Improving Automation in Bug Report Categorization and Defect Prediction

Nachai Limsettho (1361206)


Many automated software engineering techniques have been proposed to help the process of bug report categorization and defect prediction. While the outcome of these techniques can be rewarding, the process of deploying them is often difficult and labor intensive. This dissertation focuses on improving the ease of deployment for bug report categorization and defect prediction with less human resources. This dissertation investigates and proposes the solutions for three aspects of automated software engineering techniques: nonparametric preprocessing of natural language, cross-project prediction, and unsupervised categorization.
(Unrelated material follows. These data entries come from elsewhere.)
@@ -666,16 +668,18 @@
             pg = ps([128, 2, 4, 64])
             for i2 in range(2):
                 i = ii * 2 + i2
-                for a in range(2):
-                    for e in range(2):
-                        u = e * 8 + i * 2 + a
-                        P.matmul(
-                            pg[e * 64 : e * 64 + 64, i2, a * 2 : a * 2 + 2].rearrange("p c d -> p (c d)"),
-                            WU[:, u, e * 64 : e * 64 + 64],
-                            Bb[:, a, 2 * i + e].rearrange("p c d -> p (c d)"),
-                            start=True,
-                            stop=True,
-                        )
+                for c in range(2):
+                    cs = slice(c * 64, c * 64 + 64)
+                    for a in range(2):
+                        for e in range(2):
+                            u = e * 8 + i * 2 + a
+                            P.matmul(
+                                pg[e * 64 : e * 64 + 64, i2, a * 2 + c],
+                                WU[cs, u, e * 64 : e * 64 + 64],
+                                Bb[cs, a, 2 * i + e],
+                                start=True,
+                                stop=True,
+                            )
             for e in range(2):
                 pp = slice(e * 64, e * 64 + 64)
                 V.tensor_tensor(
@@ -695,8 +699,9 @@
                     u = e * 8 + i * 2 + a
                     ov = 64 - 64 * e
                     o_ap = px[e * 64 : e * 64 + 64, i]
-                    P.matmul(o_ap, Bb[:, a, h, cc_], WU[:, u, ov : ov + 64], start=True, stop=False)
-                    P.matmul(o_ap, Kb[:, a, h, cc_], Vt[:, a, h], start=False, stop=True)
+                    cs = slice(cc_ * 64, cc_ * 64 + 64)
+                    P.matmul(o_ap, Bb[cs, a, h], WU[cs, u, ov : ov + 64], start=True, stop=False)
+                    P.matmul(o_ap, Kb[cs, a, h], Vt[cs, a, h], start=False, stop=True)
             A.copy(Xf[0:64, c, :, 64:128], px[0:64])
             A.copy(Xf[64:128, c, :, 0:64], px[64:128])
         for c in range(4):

In preprocessing, a new approach is proposed to extract feature vectors from natural language in the bug reports and conducted experiments. The experimental results showed that the new features still retain the pattern which can easily be categorized by classifier algorithm. The cross-project prediction and unsupervised categorization tackle the same problem, that is, the unavailability of much historical training dataset. When a similar dataset from another project is available, cross-project approach can be used. This dissertation proposes a technique for improving the cross-project performance by taking the distribution of the target unlabeled project into account. Compared with conventional techniques, the experimental results showed that the prediction performances were significantly improved. Lastly, the unsupervised categorization framework is proposed for the situations where the similar dataset is unavailable. Using clustering and cluster labeling techniques, the proposed framework could automatically categorize bug reports with comparable performance to the supervised approach. The conclusion is that the proposed techniques and framework could reduce human efforts required for the deployment of bug report categorization and defect prediction techniques, while still retain their performances compared to conventional techniques.